Mary-Lou zuckte hilflos mit den Achseln. »Ich weiß, es ... es hört sich verrückt an, aber ...«

»Das macht nichts. Die ganze Sache ist verrückt. Reden Sie«, drängte Sheldon.

»Vorhin«, begann Mary-Lou, »als Sie ... den Spiegel zerschlugen, da ... da hatte ich den Eindruck, als ob der ganze Raum sich krümmen würde. Fast so, als ... als hätte er Schmerzen.«

»Du meinst, diese Lichteffekte, das Beben ...«

Mary-Lou nickte. »Ja. Ich habe mir den Spiegel angesehen, den Sheldon zertrümmert hat. Ich weiß, ihr werdet mich für verrückt halten, aber er ... ich finde, er sah fast wie eine Wunde aus.«

Cramer sah seine Frau verblüfft an. »Das hört sich an, als ob du glaubst, dieses ganze verdammte Labyrinth würde leben. Willst du das damit andeuten?«

Mary-Lou schüttelte den Kopf. »Ich will gar nichts andeuten. Ich hatte nur den verrückten Gedanken, daß dieses Ding sich ... gewehrt hat, wenn du so willst.«

»Aber das ist doch Unsinn!« protestierte Cramer.

»Vielleicht«, murmelte Sheldon. »Aber vielleicht auch nicht. Wenn diese Spiegel in der Lage sind, Menschen in sich aufzusaugen und ihren Kopien eigenes Leben einzuhauchen ... Nach allem, was ich in den letzten Stunden erlebt habe, bin ich langsam bereit, buchstäblich alles zu glauben.« Er sah Mary-Lou nachdenklich an, versuchte zu lächeln und gab es dann auf, als er merkte, wie mißlungen die Geste wirkte. Auf seiner Stirn perlte feiner, glitzernder Schweiß. »Wir haben sowieso nichts mehr zu verlieren«, sagte er achselzuckend.
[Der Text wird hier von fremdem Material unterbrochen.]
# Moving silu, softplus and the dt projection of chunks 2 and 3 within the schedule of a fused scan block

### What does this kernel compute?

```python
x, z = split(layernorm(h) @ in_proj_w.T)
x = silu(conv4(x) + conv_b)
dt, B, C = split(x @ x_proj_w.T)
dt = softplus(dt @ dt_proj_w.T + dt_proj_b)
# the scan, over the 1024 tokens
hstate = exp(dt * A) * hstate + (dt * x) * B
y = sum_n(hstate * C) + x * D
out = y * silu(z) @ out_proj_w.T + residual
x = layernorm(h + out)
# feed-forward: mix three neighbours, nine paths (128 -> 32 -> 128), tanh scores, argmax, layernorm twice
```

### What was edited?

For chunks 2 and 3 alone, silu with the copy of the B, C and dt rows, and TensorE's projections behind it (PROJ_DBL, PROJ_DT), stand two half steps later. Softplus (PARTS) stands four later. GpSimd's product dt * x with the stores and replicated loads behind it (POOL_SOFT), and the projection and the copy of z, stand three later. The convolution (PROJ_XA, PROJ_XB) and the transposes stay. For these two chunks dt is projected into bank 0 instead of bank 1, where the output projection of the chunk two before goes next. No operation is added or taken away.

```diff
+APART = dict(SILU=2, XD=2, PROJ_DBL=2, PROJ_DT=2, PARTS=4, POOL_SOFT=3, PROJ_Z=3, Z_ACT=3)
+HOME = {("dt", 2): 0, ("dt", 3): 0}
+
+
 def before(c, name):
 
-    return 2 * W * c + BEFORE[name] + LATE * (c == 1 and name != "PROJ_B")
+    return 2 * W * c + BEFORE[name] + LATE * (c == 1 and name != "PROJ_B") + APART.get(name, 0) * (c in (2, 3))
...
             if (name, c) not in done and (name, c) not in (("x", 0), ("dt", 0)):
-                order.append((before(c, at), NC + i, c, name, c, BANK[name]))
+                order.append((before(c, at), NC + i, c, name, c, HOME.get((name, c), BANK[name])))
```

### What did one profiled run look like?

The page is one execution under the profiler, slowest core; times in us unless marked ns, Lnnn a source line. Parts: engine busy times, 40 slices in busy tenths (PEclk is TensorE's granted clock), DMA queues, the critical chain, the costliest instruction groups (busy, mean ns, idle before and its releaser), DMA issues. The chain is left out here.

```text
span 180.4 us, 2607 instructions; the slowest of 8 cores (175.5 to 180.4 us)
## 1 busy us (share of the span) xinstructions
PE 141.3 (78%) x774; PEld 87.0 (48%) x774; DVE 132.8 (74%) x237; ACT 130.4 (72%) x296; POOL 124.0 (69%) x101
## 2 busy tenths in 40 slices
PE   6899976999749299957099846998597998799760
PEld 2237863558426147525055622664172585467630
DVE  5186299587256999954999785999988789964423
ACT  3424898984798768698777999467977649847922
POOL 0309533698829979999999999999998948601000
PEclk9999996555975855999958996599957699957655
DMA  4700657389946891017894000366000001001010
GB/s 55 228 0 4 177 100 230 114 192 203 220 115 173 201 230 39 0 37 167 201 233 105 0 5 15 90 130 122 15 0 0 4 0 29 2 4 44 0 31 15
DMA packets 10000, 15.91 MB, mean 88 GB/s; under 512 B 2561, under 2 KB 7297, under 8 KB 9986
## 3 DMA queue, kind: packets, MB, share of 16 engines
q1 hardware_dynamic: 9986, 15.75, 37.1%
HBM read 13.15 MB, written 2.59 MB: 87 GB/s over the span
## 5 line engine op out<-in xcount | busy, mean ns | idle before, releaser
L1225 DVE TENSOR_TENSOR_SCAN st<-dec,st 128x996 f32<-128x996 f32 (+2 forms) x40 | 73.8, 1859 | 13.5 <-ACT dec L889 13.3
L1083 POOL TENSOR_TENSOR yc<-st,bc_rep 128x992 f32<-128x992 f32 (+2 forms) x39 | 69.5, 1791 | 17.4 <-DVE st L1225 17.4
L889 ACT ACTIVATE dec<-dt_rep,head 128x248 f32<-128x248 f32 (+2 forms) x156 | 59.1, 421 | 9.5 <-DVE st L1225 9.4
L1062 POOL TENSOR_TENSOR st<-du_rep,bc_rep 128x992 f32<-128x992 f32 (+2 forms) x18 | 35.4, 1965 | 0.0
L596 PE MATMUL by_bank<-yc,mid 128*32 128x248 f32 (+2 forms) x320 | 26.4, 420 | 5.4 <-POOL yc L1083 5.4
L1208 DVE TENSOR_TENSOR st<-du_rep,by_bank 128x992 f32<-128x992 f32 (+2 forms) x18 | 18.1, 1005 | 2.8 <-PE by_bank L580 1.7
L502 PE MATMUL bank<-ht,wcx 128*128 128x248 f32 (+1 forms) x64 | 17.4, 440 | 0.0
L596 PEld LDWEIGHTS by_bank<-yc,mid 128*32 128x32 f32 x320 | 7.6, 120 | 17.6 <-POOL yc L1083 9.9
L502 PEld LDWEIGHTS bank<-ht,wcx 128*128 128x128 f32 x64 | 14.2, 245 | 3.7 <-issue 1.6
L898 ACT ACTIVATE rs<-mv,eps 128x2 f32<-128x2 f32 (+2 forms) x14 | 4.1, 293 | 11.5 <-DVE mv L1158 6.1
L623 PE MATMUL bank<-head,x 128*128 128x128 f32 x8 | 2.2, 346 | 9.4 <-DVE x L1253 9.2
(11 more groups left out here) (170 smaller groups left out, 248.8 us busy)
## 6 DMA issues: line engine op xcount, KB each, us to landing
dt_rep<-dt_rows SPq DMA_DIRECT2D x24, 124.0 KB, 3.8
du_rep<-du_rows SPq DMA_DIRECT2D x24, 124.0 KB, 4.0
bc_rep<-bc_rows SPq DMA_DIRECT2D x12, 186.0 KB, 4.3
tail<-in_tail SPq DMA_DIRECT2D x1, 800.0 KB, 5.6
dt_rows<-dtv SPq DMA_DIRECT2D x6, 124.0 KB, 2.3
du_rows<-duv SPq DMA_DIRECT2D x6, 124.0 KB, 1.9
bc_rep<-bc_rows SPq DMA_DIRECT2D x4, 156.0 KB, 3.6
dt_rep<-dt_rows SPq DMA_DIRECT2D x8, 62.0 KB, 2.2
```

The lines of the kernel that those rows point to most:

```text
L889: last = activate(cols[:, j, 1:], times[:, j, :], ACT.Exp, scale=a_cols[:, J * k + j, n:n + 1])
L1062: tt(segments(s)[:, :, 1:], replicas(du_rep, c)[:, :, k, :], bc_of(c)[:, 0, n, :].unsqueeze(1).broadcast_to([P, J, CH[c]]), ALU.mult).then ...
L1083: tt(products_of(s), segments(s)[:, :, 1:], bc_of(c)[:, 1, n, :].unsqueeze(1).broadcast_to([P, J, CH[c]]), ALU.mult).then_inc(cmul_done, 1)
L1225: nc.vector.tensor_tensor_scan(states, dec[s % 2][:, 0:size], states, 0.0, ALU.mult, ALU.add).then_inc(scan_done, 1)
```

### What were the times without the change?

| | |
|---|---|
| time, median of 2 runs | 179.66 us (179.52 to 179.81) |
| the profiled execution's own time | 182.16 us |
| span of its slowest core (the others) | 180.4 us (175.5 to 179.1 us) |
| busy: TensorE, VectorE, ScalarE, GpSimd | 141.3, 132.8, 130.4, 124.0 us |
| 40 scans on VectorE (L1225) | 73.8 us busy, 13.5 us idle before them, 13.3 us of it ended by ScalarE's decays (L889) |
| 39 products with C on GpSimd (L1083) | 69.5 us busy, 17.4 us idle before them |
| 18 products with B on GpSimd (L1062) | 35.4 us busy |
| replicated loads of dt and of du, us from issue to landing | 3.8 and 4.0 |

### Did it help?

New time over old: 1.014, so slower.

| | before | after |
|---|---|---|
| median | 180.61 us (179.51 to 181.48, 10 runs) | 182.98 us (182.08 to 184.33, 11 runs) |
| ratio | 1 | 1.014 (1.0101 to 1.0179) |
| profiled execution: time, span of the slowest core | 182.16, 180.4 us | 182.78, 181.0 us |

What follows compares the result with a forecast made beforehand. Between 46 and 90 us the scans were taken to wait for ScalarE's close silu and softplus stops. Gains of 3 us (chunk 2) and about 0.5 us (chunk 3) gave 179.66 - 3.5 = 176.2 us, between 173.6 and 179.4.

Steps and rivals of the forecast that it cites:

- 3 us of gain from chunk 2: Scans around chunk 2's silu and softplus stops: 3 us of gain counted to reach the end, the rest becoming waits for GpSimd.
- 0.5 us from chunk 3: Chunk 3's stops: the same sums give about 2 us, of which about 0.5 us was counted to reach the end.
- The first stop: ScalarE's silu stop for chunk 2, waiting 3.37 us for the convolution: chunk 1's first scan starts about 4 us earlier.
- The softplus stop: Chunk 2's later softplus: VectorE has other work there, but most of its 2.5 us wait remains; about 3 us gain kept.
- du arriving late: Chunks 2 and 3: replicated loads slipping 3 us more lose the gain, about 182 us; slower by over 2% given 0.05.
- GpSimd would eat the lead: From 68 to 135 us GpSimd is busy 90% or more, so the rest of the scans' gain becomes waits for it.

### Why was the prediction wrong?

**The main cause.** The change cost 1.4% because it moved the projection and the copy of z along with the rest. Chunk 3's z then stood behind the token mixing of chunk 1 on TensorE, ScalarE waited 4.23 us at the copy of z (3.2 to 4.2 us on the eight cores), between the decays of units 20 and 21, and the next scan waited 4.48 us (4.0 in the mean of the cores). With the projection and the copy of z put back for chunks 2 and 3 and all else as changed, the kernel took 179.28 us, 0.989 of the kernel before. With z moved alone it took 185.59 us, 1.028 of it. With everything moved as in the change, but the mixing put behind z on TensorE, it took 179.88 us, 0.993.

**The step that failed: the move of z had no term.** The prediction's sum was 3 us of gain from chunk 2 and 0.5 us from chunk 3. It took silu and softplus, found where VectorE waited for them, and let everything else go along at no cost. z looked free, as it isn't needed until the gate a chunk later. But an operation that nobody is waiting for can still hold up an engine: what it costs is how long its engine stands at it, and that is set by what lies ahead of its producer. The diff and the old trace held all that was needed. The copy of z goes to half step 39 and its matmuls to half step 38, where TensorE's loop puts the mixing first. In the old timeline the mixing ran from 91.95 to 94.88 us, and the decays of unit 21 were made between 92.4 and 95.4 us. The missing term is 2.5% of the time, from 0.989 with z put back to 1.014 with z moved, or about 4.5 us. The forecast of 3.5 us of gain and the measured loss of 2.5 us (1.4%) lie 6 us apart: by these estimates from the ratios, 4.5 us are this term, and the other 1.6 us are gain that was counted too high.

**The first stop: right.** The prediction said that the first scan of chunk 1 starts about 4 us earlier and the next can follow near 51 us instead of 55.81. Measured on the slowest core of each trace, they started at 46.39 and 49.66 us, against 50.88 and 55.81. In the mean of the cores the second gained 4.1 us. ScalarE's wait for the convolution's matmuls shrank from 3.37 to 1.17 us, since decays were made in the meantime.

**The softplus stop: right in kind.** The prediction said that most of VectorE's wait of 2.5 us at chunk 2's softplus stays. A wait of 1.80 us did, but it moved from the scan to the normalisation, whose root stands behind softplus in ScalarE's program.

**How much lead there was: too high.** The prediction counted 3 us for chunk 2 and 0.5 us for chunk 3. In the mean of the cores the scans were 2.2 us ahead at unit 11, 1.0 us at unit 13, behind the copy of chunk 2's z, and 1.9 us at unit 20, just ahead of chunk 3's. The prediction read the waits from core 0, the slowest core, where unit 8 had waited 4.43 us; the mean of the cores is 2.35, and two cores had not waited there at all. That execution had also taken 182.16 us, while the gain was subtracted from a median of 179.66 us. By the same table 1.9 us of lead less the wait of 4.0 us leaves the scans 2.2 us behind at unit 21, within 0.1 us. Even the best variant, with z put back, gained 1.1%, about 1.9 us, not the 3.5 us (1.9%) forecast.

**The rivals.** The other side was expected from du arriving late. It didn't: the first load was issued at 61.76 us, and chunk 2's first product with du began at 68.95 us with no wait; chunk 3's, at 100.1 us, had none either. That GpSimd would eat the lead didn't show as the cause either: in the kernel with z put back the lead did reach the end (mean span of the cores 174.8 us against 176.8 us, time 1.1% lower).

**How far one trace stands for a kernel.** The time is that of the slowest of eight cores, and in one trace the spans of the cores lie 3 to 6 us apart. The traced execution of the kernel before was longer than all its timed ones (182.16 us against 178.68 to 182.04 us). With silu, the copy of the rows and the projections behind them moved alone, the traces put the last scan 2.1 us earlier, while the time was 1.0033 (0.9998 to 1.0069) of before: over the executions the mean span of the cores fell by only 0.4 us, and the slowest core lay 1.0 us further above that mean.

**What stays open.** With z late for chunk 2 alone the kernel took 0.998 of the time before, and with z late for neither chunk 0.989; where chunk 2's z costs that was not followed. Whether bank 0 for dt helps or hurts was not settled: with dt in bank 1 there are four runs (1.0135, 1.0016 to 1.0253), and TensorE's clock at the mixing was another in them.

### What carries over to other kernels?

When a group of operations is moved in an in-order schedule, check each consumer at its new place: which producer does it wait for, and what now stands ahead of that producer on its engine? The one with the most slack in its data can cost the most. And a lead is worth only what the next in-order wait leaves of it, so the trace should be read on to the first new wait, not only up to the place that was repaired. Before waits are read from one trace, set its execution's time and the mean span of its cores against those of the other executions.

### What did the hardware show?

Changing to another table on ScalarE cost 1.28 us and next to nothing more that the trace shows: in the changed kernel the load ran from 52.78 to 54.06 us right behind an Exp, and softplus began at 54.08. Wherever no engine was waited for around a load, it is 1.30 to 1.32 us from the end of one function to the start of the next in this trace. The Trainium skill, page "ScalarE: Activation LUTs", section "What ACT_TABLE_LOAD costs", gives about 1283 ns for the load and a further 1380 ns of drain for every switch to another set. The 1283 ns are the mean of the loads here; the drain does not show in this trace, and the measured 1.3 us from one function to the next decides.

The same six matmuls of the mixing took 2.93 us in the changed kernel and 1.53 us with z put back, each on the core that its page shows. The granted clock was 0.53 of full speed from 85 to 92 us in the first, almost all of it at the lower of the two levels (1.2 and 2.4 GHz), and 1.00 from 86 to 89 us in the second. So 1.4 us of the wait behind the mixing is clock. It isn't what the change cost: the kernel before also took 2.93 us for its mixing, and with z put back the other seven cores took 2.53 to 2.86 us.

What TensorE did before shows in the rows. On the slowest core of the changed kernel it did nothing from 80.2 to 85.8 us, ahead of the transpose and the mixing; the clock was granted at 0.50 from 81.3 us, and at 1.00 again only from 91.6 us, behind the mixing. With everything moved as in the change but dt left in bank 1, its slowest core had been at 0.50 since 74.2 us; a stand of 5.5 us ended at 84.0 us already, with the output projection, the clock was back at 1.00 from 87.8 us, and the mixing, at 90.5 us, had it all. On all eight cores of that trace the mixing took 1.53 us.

»Was haben Sie vor?« Cramer trat unruhig auf der Stelle und beobachtete ihn mißtrauisch.

Sheldon grinste. »Ausprobieren, ob Ihre Frau recht hat.« Er griff in die Jackentasche und zog die zusammengerollte Kette hervor. Seine Muskeln entspannten sich, als er die Waffe über dem Kopf schwang. »Wenn das hier die Reaktion auf Schmerzen war, dann wollen wir sehen, was passiert, wenn wir diesen Spiegeln noch mehr weh tun«, murmelte er.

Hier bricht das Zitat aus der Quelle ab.